In Scala (and many other languages), you can convert numbers to Strings and back. In fact, any object can be converted to a String via that object's toString method (which every object has as a quirk inherited from Java). Strings can also be converted to numbers via toX methods (e.g. toInt, toFloat, etc.). Of course, these conversions will raise exceptions if the content of the String does not match the format of the numeric type you are converting to.
This all matters because it is how the + method on String works: it doesn't (unsafely) cast its argument to a String. Rather, it (safely) converts it via its toString method. You may dislike the idea this method exists (I certainly do, and wish it could be deprecated now that Scala has String interpolation), but it is just a method that happens to be defined on the standard library's String type and not a major defeat of the type system.
You start with an integer and end up with a string. The intermediate steps required to get from one to the other aren't particularly relevant to the point I was making.
The string concatenation API for Java IS terrible, but see modersky's post for the reasoning.
Just don't mistake a bad API for some kind of belief that Scala in general idly converts between types. The weakest point is APIs that use methods defined in java.lang.Object (e.g. toString and equals); they can universally use these methods without restricting the type.
Note that if you define a type as a knowledge of what actions can be performed on an object, then no type safety has been lost; toString() is universally available, though it may not do exactly what you want.
I mean, I'm so used to work in Java which has the same behaviour, so I may have been totally unable to see the problem due to the familiarity of that code, maybe, but I still don't understand the problem.
First, let state the basis: the meaning of the + operator is overloaded. For numeral types, it makes the sum of the operands. For string, it concatenates them. These are two different meanings in different context.

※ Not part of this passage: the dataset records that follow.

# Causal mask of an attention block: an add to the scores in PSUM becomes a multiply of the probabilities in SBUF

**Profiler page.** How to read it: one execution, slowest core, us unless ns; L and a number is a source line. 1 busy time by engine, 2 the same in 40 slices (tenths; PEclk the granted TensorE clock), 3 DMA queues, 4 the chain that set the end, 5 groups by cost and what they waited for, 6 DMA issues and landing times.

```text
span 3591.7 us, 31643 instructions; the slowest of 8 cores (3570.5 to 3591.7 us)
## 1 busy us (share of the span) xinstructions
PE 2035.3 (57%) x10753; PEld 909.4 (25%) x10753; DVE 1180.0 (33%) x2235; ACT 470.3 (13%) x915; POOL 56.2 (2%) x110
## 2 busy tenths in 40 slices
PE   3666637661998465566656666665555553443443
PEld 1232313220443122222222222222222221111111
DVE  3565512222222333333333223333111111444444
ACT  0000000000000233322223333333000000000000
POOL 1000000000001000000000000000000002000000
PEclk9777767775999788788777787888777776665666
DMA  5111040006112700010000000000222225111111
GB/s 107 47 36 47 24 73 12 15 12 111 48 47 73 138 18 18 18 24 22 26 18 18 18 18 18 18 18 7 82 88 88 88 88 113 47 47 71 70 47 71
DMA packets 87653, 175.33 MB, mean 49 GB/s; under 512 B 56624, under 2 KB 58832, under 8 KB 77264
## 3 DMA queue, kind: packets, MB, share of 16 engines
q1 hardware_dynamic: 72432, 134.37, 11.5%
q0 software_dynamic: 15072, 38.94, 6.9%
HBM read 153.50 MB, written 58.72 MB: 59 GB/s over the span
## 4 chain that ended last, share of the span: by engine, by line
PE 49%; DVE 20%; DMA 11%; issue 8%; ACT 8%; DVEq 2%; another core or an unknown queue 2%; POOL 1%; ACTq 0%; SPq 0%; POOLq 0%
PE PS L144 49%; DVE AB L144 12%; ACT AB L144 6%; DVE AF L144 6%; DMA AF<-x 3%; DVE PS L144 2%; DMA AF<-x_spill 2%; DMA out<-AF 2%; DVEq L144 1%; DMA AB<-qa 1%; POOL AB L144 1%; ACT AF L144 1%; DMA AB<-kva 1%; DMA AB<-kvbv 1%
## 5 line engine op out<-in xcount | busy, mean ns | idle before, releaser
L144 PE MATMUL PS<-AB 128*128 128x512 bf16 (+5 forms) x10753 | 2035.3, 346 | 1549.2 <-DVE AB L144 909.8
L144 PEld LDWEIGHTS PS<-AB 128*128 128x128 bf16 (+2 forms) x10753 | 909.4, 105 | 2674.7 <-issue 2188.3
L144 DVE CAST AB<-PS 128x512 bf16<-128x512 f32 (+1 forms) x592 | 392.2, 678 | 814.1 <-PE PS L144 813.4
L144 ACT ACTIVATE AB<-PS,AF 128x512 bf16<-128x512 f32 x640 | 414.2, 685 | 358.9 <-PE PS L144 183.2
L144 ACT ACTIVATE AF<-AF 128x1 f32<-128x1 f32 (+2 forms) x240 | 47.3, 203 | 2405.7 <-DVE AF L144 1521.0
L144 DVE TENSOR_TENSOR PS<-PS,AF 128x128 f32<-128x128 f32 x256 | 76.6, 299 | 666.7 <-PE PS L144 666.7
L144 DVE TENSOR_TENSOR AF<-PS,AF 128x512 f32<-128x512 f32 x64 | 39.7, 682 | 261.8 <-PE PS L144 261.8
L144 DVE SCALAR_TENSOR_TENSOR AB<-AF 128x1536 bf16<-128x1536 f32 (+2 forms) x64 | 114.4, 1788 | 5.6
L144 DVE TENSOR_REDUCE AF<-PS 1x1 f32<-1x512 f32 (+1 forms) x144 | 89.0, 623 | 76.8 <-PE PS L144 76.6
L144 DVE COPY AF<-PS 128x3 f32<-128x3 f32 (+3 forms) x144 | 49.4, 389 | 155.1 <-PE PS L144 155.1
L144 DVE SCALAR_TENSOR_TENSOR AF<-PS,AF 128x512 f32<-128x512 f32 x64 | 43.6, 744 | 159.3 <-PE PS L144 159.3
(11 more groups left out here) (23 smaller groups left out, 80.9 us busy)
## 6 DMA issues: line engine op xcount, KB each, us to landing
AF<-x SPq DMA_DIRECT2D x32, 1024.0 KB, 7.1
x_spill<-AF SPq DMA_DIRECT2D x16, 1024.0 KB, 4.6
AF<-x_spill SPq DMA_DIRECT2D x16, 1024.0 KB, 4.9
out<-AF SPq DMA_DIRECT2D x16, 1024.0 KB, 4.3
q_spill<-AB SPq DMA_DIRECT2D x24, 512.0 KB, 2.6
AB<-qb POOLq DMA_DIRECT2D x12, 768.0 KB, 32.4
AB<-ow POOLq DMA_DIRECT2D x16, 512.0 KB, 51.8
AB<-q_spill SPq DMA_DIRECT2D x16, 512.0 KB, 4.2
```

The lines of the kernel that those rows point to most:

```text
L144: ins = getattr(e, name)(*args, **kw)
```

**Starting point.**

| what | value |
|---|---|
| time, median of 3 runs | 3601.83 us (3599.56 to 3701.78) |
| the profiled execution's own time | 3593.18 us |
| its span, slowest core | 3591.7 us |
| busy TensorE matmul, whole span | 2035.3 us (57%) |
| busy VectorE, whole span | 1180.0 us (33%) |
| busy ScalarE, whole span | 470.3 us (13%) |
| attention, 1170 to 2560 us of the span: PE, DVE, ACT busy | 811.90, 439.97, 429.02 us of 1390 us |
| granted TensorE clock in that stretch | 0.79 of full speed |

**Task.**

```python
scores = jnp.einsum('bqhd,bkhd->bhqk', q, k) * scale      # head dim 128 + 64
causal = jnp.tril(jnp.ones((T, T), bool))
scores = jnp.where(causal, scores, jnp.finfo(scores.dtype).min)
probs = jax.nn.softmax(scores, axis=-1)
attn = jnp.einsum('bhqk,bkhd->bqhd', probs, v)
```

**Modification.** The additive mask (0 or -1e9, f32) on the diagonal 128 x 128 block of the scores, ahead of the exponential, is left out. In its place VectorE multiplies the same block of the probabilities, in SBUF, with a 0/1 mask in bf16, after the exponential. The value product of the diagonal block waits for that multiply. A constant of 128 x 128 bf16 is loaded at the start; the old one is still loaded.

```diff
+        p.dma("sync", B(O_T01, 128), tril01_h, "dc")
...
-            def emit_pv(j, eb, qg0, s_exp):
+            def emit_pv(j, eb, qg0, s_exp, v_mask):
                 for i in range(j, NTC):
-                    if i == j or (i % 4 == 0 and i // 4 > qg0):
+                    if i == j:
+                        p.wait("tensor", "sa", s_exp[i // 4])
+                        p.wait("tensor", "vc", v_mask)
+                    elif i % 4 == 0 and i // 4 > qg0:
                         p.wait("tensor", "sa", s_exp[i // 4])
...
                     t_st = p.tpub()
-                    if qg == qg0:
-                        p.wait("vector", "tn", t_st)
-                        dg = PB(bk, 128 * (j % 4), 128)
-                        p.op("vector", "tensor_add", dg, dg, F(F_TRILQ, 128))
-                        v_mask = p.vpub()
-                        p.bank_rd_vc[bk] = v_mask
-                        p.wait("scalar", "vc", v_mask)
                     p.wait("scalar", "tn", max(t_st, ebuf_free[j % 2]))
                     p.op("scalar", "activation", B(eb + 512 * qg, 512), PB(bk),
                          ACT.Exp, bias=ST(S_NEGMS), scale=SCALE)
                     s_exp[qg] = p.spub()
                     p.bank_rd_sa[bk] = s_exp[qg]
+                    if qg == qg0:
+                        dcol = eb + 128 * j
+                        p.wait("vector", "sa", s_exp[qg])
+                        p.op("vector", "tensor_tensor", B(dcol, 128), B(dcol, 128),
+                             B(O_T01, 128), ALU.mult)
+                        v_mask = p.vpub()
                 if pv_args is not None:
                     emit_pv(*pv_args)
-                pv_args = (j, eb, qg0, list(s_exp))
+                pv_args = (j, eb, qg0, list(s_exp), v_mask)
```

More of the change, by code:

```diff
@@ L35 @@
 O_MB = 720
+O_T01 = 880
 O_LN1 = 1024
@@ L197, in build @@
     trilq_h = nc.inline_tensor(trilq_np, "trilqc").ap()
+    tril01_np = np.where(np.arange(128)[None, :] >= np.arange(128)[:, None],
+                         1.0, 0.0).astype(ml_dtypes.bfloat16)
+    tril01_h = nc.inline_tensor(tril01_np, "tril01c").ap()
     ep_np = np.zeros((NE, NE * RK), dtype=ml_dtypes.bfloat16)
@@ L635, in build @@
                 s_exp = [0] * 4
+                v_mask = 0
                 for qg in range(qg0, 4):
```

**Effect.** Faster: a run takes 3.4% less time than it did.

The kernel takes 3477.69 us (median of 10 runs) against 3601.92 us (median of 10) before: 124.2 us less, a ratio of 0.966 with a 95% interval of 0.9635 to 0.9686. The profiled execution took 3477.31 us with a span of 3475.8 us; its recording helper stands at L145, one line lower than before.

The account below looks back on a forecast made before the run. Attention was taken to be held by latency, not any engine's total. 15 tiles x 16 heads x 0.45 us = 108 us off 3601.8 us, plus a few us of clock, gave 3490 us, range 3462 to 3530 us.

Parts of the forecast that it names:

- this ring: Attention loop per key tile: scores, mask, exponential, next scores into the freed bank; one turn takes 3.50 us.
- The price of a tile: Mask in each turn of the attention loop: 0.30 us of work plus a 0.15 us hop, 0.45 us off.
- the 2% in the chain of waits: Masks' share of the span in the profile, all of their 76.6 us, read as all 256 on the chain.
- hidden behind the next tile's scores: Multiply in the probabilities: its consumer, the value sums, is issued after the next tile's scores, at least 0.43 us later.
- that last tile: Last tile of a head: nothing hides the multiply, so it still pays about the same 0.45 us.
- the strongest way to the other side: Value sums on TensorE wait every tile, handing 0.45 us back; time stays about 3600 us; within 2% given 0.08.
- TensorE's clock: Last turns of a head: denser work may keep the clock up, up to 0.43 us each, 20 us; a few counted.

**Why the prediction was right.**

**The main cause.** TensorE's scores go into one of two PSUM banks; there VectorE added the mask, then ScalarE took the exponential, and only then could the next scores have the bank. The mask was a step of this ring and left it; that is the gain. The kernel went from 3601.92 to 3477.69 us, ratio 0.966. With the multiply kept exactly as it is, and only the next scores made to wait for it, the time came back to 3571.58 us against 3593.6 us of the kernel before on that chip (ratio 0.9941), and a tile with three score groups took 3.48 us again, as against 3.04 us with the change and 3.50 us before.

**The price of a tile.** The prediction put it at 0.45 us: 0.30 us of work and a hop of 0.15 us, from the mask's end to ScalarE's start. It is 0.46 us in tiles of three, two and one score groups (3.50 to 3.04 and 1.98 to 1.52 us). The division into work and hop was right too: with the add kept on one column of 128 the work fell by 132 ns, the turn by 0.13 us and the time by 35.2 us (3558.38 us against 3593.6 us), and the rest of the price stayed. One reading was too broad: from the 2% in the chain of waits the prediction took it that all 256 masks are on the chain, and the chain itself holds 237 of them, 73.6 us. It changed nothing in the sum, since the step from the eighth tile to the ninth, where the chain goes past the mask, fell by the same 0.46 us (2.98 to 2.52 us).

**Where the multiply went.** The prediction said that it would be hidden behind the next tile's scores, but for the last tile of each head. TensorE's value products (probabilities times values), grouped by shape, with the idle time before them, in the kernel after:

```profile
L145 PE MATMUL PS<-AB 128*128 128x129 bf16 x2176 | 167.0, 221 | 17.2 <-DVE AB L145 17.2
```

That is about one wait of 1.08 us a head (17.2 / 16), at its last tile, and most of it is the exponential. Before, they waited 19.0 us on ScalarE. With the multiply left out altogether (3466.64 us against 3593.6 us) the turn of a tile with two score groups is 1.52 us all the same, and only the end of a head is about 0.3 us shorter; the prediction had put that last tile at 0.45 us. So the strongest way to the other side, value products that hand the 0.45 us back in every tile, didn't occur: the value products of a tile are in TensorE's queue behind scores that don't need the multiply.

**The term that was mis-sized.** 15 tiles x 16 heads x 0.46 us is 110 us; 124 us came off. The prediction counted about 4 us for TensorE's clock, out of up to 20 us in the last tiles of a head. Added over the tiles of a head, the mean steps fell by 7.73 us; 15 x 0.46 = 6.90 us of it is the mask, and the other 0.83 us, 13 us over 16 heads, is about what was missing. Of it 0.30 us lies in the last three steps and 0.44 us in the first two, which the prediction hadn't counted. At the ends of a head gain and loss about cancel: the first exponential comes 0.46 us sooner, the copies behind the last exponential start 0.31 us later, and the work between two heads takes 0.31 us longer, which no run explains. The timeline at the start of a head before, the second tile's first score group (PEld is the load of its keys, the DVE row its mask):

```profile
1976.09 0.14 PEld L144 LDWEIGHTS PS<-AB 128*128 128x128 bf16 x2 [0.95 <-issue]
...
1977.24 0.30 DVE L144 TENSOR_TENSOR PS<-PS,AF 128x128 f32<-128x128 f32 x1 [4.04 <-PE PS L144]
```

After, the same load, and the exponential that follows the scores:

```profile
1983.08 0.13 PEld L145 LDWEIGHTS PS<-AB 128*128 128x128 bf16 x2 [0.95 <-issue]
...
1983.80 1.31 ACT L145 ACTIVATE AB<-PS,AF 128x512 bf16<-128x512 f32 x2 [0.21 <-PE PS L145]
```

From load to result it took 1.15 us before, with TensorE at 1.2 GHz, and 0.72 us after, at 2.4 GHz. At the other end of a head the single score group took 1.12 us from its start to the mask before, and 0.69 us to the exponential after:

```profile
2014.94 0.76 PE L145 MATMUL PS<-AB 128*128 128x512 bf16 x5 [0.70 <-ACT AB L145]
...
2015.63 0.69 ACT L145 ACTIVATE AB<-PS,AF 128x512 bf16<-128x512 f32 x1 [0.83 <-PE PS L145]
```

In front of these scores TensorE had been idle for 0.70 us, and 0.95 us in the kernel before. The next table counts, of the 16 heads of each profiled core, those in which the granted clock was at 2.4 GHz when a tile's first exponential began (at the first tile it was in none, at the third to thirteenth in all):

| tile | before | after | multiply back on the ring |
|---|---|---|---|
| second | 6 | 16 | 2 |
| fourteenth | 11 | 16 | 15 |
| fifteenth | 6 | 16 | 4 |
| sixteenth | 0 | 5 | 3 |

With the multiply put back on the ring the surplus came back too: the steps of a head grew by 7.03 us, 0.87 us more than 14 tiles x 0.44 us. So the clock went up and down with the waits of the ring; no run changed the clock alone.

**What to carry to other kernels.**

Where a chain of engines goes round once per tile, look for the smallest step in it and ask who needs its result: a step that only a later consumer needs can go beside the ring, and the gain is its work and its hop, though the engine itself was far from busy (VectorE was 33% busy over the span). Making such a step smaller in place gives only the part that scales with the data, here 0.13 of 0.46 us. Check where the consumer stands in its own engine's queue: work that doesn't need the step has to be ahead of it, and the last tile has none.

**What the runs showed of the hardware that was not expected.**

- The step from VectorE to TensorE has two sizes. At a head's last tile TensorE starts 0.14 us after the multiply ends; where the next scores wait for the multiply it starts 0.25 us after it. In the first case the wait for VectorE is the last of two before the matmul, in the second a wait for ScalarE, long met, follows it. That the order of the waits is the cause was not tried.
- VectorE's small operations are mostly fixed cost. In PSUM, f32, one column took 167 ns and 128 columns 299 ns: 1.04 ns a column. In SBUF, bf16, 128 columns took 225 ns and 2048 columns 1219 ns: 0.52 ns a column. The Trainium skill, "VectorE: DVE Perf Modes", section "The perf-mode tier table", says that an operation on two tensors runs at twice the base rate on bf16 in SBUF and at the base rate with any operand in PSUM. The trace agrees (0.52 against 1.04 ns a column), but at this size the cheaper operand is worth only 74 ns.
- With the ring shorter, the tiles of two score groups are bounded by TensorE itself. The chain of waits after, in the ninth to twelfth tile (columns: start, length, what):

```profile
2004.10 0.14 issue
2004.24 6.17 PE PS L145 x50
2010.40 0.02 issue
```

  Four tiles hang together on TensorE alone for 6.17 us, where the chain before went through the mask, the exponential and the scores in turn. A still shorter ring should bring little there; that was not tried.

For the numeral types, it will not protest if you sum up a float with an int (and I think most programming languages won't either). The rules of the language are quite clear: the int would be coerced to a float, then the two float be added, and a float will contain the result.

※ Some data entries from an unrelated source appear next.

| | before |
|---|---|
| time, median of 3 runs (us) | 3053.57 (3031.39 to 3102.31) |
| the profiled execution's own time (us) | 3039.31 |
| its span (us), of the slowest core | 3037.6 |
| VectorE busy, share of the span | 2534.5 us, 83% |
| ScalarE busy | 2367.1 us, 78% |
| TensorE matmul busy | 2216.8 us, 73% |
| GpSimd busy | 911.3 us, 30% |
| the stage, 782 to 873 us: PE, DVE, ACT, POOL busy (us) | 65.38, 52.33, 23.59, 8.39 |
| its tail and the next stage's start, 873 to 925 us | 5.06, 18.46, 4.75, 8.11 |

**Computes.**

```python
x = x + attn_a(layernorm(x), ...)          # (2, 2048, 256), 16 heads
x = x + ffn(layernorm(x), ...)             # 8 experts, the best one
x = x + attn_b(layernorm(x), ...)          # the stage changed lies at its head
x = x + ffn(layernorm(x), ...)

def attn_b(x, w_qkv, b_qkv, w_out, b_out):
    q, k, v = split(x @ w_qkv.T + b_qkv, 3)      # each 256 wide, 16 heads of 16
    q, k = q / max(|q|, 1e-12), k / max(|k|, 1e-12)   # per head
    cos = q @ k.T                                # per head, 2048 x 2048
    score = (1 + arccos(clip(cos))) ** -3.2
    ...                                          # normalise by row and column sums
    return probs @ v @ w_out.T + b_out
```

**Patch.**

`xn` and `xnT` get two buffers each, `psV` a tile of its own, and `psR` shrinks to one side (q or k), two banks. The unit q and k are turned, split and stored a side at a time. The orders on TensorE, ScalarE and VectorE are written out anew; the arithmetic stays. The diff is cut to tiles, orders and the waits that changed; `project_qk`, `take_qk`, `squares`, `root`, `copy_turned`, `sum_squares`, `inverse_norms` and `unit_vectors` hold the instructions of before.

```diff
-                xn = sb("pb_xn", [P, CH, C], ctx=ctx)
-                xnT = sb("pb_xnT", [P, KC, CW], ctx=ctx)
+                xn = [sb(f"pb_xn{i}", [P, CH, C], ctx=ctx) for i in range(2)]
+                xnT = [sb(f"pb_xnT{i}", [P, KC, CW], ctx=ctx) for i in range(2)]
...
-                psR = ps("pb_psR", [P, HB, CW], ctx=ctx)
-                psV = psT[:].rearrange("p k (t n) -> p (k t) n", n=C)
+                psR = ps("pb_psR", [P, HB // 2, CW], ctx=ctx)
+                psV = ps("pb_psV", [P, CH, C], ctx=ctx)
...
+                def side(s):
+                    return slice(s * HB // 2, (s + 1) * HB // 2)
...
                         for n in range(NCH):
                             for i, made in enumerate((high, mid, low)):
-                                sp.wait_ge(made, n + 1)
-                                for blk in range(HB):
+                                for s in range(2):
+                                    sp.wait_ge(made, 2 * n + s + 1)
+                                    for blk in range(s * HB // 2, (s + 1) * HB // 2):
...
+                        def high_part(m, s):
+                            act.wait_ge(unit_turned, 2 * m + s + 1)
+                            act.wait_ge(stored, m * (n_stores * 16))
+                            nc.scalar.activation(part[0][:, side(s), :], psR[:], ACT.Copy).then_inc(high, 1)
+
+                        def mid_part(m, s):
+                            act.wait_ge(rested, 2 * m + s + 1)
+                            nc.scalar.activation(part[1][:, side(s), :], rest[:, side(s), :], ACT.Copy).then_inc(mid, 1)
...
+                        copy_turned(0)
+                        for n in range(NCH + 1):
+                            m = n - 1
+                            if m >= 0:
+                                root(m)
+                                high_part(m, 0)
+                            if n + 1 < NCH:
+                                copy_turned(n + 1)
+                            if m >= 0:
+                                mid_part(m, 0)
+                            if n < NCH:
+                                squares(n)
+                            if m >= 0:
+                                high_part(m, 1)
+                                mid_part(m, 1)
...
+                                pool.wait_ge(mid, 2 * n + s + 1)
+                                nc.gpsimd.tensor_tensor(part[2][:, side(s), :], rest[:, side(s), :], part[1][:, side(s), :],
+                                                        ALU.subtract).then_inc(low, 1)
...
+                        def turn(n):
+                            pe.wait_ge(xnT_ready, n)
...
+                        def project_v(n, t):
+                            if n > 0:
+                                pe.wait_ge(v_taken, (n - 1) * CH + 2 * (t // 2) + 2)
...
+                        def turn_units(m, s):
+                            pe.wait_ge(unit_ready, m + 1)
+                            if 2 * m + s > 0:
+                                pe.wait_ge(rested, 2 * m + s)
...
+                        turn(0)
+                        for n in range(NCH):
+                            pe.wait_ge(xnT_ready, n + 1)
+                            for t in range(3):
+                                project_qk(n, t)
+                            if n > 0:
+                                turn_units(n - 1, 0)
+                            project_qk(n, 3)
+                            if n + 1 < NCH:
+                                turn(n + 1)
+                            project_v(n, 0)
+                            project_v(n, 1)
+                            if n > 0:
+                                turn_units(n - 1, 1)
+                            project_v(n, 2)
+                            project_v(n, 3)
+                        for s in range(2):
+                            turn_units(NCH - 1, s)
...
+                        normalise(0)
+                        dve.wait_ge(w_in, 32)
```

For the string operation, you could force the operands to have all the same types, but you could also practice the same kind of coercion: convert everything (yes, it works for every object of any sort) to a string, then concatenate.
OK, it may be odd mathematically, but let's see it for what it is: a very handy syntactic sugar in the form of an overloading of the meaning of +, which obey simple rules, and thus have no potential to mean something else than what the programmer meant.